#### Assignment
The following data has a line with "With the split moved, the" and a line with "- GpSimd's idle". Write out exactly those lines and all the lines between them.

Records excerpted from a collection
···

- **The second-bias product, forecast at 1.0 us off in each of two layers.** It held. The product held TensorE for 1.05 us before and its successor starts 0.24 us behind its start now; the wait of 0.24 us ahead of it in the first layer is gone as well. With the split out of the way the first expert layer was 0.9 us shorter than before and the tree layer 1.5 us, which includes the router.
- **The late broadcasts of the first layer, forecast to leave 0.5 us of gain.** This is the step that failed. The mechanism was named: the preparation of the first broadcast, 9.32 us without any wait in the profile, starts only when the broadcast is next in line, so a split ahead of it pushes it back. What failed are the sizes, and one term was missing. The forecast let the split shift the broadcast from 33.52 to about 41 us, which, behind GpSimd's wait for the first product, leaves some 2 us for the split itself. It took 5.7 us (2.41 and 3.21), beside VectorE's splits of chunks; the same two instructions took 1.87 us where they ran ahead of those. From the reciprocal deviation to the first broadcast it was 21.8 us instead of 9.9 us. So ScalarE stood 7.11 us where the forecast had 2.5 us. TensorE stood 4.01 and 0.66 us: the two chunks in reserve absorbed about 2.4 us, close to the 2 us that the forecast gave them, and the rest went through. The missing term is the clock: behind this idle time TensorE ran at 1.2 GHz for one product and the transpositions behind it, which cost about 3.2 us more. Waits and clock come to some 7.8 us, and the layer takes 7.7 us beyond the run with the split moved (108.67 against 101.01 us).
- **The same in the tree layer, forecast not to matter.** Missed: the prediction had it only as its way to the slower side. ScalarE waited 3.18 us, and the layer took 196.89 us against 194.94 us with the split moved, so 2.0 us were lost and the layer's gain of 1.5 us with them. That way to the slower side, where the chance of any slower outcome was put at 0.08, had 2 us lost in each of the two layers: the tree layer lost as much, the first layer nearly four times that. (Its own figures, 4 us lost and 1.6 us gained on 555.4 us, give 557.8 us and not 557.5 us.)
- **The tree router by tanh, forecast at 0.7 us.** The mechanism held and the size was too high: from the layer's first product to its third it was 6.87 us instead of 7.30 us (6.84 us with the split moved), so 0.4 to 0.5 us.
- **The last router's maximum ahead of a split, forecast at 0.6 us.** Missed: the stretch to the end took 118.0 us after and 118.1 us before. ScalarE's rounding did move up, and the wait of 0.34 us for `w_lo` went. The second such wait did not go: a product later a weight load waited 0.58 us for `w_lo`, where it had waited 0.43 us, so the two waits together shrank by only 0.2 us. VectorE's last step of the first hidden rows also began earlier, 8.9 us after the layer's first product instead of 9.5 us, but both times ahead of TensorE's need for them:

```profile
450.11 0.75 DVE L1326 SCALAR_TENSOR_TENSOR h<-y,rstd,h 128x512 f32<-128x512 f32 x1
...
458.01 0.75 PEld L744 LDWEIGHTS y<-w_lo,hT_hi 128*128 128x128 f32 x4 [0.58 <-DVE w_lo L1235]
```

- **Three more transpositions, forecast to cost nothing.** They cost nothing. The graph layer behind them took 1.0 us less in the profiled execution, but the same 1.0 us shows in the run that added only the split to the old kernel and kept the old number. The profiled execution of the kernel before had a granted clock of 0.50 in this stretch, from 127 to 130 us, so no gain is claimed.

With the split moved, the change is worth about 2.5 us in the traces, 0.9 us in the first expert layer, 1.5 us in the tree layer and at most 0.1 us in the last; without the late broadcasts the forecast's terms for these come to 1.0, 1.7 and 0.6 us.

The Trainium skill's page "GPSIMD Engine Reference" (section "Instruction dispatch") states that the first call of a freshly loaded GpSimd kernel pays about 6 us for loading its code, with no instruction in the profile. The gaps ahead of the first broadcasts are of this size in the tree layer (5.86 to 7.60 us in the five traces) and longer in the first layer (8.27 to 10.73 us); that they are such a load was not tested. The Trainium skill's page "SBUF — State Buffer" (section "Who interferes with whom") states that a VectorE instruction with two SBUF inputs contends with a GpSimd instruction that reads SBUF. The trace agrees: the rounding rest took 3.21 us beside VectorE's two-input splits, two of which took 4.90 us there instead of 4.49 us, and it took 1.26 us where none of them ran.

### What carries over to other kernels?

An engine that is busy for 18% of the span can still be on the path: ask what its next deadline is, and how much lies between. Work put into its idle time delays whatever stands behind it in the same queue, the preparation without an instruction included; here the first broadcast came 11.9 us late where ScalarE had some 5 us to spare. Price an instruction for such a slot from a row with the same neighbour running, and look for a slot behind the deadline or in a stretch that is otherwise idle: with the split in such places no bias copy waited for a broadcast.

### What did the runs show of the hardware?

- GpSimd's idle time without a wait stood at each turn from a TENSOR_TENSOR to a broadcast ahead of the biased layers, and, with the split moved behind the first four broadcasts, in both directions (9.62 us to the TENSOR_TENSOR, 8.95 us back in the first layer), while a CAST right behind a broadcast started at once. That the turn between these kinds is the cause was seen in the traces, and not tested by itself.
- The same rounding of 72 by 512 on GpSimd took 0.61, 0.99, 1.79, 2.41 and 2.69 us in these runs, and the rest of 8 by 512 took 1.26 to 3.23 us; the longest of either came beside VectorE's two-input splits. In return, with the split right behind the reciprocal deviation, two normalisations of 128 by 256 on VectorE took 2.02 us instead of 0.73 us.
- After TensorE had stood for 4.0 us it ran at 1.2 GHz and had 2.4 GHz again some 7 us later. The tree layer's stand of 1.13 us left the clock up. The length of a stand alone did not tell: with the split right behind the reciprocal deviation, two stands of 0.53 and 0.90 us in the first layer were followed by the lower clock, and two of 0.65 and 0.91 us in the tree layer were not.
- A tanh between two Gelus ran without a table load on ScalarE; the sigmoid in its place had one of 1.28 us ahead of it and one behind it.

···

#### Response to the exercise
With the split moved, the change is worth about 2.5 us in the traces, 0.9 us in the first expert layer, 1.5 us in the tree layer and at most 0.1 us in the last; without the late broadcasts the forecast's terms for these come to 1.0, 1.7 and 0.6 us.

The Trainium skill's page "GPSIMD Engine Reference" (section "Instruction dispatch") states that the first call of a freshly loaded GpSimd kernel pays about 6 us for loading its code, with no instruction in the profile. The gaps ahead of the first broadcasts are of this size in the tree layer (5.86 to 7.60 us in the five traces) and longer in the first layer (8.27 to 10.73 us); that they are such a load was not tested. The Trainium skill's page "SBUF — State Buffer" (section "Who interferes with whom") states that a VectorE instruction with two SBUF inputs contends with a GpSimd instruction that reads SBUF. The trace agrees: the rounding rest took 3.21 us beside VectorE's two-input splits, two of which took 4.90 us there instead of 4.49 us, and it took 1.26 us where none of them ran.

### What carries over to other kernels?

An engine that is busy for 18% of the span can still be on the path: ask what its next deadline is, and how much lies between. Work put into its idle time delays whatever stands behind it in the same queue, the preparation without an instruction included; here the first broadcast came 11.9 us late where ScalarE had some 5 us to spare. Price an instruction for such a slot from a row with the same neighbour running, and look for a slot behind the deadline or in a stretch that is otherwise idle: with the split in such places no bias copy waited for a broadcast.

### What did the runs show of the hardware?

- GpSimd's idle time without a wait stood at each turn from a TENSOR_TENSOR to a broadcast ahead of the biased layers, and, with the split moved behind the first four broadcasts, in both directions (9.62 us to the TENSOR_TENSOR, 8.95 us back in the first layer), while a CAST right behind a broadcast started at once. That the turn between these kinds is the cause was seen in the traces, and not tested by itself.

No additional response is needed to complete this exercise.